» What to do:
Give back the entries exactly, ending with the "2. Sizes. PERW" line.

─── Records for the task ───

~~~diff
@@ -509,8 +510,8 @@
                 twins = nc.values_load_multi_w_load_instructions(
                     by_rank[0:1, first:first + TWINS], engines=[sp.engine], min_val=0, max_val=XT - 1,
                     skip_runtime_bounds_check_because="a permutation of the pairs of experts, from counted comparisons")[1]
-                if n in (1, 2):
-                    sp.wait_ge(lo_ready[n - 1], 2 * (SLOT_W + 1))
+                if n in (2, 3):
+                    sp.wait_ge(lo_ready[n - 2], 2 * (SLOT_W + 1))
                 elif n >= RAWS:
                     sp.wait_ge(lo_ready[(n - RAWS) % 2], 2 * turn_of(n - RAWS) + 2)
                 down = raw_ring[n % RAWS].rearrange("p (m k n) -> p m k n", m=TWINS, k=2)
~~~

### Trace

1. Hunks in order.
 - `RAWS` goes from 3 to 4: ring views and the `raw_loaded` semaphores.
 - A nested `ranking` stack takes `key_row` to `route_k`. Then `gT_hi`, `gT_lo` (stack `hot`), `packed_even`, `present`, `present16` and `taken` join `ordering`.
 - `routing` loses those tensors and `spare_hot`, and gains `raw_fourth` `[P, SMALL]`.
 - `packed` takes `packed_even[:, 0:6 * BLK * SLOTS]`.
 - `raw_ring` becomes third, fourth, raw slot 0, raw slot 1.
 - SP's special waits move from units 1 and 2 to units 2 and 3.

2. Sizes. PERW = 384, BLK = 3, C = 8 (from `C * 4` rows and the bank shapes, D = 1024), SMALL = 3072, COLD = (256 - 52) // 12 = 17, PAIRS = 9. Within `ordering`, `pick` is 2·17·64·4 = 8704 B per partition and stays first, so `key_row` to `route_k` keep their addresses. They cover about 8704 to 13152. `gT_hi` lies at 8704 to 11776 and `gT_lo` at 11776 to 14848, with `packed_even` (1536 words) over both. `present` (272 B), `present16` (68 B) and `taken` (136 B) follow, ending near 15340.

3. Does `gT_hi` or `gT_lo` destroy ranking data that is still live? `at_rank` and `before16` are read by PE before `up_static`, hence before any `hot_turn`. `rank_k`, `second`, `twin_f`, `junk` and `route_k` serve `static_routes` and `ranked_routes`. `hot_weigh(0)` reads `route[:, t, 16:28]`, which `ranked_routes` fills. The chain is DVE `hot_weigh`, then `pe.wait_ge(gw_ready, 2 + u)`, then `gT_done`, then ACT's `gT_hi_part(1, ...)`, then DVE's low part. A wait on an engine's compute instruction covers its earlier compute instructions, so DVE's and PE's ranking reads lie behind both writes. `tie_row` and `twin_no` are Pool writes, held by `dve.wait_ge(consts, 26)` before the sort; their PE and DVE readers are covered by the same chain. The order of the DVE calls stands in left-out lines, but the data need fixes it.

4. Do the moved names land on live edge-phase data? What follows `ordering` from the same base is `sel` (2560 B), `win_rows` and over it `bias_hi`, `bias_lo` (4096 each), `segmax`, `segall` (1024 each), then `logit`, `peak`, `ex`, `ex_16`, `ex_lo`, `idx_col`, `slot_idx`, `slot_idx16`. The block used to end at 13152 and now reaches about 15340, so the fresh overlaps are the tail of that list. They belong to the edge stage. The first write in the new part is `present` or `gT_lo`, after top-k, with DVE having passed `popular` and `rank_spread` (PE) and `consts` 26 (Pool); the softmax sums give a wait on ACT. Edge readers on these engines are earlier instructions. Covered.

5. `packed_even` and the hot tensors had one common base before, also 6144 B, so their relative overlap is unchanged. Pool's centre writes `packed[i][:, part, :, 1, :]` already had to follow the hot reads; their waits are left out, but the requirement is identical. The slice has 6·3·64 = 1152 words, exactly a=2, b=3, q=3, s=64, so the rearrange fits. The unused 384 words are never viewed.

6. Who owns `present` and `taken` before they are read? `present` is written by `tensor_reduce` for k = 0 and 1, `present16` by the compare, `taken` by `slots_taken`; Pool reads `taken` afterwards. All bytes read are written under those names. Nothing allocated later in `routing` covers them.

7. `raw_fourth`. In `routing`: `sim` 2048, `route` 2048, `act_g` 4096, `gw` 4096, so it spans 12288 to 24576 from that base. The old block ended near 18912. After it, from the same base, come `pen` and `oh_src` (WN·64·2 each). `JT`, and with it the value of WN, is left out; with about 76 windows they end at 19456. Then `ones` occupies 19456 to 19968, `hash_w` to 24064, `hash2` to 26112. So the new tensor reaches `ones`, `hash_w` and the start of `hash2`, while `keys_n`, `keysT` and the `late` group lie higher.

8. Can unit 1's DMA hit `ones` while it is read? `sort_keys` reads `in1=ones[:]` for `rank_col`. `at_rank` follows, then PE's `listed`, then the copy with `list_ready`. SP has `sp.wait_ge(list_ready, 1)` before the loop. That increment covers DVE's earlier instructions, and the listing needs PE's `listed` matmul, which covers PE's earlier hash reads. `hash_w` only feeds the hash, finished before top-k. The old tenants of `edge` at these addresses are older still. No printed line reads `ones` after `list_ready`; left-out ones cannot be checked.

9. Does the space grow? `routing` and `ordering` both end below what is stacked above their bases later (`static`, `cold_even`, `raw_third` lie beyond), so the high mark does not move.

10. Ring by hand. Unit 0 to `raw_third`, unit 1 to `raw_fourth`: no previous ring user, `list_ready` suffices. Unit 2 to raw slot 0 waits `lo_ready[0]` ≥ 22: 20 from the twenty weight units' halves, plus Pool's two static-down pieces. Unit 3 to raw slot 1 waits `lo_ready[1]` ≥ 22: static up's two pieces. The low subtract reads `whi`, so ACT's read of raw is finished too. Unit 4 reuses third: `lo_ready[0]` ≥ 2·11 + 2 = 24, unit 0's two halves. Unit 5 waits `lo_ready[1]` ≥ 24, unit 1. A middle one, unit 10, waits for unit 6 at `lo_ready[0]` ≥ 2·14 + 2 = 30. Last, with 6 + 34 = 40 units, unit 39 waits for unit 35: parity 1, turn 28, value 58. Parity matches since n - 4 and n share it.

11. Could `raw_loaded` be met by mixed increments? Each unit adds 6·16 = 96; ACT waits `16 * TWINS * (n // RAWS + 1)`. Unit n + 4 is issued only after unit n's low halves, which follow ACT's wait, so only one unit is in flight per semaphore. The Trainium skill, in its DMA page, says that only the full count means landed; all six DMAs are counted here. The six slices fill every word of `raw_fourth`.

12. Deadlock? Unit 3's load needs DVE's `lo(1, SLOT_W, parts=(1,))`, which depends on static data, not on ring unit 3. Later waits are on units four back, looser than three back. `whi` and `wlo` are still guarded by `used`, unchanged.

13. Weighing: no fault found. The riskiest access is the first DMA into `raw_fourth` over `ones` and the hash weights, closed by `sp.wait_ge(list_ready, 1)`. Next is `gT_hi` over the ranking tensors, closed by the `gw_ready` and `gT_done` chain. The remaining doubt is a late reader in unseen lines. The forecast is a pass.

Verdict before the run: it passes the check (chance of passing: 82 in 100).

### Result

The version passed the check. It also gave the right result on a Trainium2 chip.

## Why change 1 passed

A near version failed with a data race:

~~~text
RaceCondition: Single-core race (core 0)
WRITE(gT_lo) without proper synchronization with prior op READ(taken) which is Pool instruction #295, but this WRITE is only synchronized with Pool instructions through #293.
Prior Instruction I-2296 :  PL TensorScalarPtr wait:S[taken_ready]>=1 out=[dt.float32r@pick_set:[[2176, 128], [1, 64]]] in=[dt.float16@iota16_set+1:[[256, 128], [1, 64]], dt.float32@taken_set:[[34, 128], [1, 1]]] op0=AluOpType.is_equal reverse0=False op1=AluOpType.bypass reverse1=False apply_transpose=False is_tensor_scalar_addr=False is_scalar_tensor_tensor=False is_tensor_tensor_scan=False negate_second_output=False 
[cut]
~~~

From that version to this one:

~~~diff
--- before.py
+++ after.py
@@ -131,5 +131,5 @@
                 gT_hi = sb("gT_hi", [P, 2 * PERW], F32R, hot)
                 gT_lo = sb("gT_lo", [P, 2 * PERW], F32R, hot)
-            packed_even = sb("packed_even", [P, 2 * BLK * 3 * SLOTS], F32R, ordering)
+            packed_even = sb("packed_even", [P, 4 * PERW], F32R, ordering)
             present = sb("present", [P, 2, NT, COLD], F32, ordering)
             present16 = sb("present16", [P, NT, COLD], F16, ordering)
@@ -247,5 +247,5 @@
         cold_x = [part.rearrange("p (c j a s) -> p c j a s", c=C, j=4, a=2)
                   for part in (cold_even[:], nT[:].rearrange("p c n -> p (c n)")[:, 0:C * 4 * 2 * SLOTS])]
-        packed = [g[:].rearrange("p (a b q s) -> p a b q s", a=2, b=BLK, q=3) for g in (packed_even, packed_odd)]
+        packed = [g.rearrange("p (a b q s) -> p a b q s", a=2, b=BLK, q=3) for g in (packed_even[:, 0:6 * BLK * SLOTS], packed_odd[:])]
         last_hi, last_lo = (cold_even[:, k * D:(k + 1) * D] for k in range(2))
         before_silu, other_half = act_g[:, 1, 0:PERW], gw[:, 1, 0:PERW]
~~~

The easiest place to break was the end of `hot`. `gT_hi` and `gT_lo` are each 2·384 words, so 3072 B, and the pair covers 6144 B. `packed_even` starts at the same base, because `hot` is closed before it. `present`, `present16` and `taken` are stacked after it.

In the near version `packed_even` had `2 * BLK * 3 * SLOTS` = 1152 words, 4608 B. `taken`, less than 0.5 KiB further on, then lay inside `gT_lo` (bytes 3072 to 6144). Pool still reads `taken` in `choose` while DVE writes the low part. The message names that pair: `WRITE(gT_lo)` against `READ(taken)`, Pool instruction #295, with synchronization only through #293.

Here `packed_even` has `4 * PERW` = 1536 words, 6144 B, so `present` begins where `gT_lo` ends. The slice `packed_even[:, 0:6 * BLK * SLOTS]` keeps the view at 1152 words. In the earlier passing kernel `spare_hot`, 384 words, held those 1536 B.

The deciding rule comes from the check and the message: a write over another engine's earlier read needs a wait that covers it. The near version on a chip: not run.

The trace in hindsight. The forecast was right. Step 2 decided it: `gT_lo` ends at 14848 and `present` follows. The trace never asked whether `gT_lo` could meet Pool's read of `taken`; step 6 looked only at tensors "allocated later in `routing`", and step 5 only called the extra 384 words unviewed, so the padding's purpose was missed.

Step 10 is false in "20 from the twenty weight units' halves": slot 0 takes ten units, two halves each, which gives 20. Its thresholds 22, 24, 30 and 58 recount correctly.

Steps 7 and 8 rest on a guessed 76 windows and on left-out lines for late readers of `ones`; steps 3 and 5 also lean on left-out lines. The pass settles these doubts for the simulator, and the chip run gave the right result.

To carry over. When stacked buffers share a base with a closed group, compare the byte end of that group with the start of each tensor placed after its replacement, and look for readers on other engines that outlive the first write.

───

» Exercise answer:
~~~diff
@@ -509,8 +510,8 @@
                 twins = nc.values_load_multi_w_load_instructions(
                     by_rank[0:1, first:first + TWINS], engines=[sp.engine], min_val=0, max_val=XT - 1,
                     skip_runtime_bounds_check_because="a permutation of the pairs of experts, from counted comparisons")[1]
-                if n in (1, 2):
-                    sp.wait_ge(lo_ready[n - 1], 2 * (SLOT_W + 1))
+                if n in (2, 3):
+                    sp.wait_ge(lo_ready[n - 2], 2 * (SLOT_W + 1))
                 elif n >= RAWS:
                     sp.wait_ge(lo_ready[(n - RAWS) % 2], 2 * turn_of(n - RAWS) + 2)
                 down = raw_ring[n % RAWS].rearrange("p (m k n) -> p m k n", m=TWINS, k=2)
~~~

### Trace

1. Hunks in order.
 - `RAWS` goes from 3 to 4: ring views and the `raw_loaded` semaphores.
 - A nested `ranking` stack takes `key_row` to `route_k`. Then `gT_hi`, `gT_lo` (stack `hot`), `packed_even`, `present`, `present16` and `taken` join `ordering`.
 - `routing` loses those tensors and `spare_hot`, and gains `raw_fourth` `[P, SMALL]`.
 - `packed` takes `packed_even[:, 0:6 * BLK * SLOTS]`.
 - `raw_ring` becomes third, fourth, raw slot 0, raw slot 1.
 - SP's special waits move from units 1 and 2 to units 2 and 3.

2. Sizes. PERW = 384, BLK = 3, C = 8 (from `C * 4` rows and the bank shapes, D = 1024), SMALL = 3072, COLD = (256 - 52) // 12 = 17, PAIRS = 9. Within `ordering`, `pick` is 2·17·64·4 = 8704 B per partition and stays first, so `key_row` to `route_k` keep their addresses. They cover about 8704 to 13152. `gT_hi` lies at 8704 to 11776 and `gT_lo` at 11776 to 14848, with `packed_even` (1536 words) over both. `present` (272 B), `present16` (68 B) and `taken` (136 B) follow, ending near 15340.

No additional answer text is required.